Even if the MoD does tell FinMin to be concerned towards national defence, the latter cannot provide the funds required because it doesn’t have them.


The sinews of war, wrote Cicero, are infinite money. This is where the shoe pinches—and will continue to pinch so long as economic and foreign policies remain wedded to the Nehruvian imperative of ignoring the need for defence spending. Our armed forces need to spend more on arms and armaments but, as the Parliamentary Standing Committee on Defence pointed out recently, are unable to do that because the exchequer is badly strained as a consequence of the costs of the Wuhan virus.

The Nehruvian policy aristocracy—comprising policy and decision makers who are socialist by education and temperament—continues to disdain the business class.
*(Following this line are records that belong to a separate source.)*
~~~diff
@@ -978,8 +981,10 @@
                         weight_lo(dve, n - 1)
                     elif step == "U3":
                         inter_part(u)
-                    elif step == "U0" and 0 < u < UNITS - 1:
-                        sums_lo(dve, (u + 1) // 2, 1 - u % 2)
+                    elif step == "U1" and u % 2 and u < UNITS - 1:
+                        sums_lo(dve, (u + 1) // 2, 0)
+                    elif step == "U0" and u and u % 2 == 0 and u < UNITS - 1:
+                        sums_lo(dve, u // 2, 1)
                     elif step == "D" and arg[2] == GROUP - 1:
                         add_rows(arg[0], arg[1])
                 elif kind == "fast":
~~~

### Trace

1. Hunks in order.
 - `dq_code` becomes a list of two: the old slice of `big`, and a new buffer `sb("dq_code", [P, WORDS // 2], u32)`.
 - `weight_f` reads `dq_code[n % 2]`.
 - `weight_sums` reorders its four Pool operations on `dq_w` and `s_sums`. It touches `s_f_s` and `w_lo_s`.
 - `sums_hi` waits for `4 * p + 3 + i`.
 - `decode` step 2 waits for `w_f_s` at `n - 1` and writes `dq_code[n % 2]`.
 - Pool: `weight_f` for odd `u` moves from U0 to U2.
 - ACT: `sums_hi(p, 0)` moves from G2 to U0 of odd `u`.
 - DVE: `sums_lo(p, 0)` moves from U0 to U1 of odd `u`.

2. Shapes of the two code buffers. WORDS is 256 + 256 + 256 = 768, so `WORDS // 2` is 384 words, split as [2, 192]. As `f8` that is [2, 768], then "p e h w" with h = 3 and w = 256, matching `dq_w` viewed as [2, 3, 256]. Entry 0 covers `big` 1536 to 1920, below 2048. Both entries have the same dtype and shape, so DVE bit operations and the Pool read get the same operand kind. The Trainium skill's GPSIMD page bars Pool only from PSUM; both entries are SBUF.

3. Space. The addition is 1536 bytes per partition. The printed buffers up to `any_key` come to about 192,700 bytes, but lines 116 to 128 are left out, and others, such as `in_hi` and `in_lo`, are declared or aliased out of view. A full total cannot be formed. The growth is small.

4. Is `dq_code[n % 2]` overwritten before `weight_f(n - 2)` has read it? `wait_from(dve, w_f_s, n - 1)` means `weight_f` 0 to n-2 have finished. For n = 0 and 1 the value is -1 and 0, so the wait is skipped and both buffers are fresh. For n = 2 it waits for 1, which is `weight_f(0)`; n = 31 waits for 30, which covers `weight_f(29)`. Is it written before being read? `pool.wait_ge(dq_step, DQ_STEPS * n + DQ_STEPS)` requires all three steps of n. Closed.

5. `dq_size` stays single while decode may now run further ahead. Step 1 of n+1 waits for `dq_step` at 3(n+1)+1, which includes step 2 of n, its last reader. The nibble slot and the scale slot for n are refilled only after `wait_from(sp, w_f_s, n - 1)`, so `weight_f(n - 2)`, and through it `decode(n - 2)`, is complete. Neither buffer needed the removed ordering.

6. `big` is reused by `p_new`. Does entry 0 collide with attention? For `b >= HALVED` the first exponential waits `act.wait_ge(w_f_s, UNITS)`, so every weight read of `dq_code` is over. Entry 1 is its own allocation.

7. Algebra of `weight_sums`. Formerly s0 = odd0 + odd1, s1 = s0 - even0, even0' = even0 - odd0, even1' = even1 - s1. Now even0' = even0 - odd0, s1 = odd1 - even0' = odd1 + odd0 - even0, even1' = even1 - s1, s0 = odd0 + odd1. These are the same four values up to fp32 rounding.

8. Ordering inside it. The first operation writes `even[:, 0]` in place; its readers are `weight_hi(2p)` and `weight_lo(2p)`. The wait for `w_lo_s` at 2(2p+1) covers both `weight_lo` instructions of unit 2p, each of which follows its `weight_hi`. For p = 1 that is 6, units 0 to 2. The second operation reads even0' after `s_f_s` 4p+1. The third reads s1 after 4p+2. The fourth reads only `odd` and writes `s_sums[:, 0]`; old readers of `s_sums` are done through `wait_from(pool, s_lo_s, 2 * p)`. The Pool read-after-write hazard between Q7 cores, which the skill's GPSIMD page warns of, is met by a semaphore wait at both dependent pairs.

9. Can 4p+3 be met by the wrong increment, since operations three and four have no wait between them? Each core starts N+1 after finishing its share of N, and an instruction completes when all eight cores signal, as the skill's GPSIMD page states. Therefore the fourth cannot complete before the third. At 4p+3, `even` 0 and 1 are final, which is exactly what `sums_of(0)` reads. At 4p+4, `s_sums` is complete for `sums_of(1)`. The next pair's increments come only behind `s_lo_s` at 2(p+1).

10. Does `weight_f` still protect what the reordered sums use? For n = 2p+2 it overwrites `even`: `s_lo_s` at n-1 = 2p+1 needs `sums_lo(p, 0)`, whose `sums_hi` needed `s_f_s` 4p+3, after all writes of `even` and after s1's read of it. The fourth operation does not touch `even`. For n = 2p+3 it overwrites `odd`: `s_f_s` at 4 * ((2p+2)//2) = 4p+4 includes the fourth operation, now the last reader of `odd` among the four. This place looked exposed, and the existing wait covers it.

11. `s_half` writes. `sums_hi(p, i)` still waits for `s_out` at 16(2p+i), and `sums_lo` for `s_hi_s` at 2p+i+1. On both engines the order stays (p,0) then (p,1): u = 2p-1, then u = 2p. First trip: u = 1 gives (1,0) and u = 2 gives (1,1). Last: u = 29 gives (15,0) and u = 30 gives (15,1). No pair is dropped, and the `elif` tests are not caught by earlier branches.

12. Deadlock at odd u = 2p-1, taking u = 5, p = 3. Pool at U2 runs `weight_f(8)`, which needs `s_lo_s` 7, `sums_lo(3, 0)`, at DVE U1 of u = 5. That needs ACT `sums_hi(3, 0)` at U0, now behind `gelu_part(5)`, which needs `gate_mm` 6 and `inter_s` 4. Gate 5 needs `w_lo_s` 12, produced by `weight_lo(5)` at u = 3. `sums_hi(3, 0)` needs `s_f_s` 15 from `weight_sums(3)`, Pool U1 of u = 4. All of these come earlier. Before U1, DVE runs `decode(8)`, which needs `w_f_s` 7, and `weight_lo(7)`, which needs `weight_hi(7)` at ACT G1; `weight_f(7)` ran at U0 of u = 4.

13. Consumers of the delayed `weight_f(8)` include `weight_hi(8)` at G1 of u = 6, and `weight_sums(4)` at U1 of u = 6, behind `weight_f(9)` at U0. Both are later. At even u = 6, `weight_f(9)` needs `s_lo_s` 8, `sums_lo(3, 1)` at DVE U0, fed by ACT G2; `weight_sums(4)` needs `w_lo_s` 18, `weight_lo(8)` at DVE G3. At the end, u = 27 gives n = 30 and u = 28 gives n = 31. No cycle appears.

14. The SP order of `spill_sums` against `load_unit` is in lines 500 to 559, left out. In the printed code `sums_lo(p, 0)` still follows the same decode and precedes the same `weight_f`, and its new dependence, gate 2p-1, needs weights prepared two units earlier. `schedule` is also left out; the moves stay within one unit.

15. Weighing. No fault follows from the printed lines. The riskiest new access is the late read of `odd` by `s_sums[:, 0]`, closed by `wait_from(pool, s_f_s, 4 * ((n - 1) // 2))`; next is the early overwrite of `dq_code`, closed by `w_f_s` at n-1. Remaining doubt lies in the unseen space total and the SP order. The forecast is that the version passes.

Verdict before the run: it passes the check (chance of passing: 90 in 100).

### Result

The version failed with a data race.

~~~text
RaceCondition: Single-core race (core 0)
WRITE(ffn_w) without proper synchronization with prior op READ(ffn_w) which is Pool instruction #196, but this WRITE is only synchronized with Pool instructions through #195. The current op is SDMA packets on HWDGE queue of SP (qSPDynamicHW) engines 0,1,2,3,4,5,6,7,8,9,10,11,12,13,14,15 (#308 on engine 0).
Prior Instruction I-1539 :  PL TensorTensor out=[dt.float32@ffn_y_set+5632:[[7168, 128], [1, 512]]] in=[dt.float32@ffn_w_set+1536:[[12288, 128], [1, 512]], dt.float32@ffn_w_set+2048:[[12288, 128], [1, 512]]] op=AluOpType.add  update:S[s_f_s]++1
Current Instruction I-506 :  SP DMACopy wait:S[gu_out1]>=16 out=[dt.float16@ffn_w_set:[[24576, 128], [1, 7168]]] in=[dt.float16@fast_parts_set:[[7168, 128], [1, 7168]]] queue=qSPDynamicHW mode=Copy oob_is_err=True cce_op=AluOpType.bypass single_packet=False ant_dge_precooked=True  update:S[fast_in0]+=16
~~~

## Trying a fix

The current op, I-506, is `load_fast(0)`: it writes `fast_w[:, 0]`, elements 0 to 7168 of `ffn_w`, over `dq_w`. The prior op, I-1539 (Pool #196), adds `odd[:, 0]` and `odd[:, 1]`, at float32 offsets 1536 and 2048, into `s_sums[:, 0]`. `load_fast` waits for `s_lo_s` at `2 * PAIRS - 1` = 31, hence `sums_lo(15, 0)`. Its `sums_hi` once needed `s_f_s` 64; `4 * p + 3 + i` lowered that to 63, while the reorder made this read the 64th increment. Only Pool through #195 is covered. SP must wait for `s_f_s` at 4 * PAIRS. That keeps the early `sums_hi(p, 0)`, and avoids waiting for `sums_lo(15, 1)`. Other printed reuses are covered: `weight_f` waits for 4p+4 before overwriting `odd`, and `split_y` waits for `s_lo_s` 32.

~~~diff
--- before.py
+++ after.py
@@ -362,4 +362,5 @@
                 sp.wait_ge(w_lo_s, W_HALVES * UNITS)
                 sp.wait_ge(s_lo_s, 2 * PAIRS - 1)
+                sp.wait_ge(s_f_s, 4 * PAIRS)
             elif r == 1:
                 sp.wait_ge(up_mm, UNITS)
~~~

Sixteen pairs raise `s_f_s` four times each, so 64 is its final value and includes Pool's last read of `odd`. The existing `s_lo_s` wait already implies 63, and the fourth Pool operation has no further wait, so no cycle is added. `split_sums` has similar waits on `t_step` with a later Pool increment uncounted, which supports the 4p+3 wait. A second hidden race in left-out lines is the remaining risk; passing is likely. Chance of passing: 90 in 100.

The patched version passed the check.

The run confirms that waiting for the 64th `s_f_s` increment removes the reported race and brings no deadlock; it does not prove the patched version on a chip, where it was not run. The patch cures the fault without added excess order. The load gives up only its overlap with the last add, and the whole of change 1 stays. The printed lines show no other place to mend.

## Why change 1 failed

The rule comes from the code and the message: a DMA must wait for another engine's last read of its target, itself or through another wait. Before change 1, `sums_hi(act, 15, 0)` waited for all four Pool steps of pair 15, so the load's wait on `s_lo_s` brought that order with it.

Consequently, they keep coming up with rules, regulations, and compliances that torment entrepreneurs. Unsurprisingly, the wealth creators are not very keen on investing in India; many of them, with their moneybags, are shifting to countries where enterprise is respected. As a result, growth stays sluggish; in fact, it was declining even before the Covid pandemic and the ensuing lockdowns hit economies all over the world. And now growth is K- rather than V-shaped; inequalities are growing and the bottom of the pyramid is getting crowded. The exchequer gets further strained because of all this.

And what gets done in such situations? Cutting defence expenditure—that is, apart from driving away businesspersons with compliances and rising tax demands. At a time when the military confrontation with China in eastern Ladakh shows no signs of de-escalation, and the China-Pakistan collusion is fast extending from the land borders to the high seas, the Indian armed forces got around Rs 63,000 crore less for modernization than what they had asked for in the 2022-2023 budget, the Times of India reported on 17 March.

All services suffered. The Army got only Rs 32,115 crore when it had projected a requirement for Rs 46,844 core under the capital outlay. The IAF got Rs 56,852 crore instead of Rs 85,323 crore, while the Navy got Rs 47,591 crore instead of Rs 67,623 crore. In March 2012, the then Army chief, General V.K. Singh, had written a letter to Defence Minister A.K. Antony, informing him of the serious shortage of ammunition. The General had expressed his fear that in the event of war, it may run out of stocks in two days. Now that General Singh himself is a Union Minister, what does he have to say? Has anything changed in the last decade?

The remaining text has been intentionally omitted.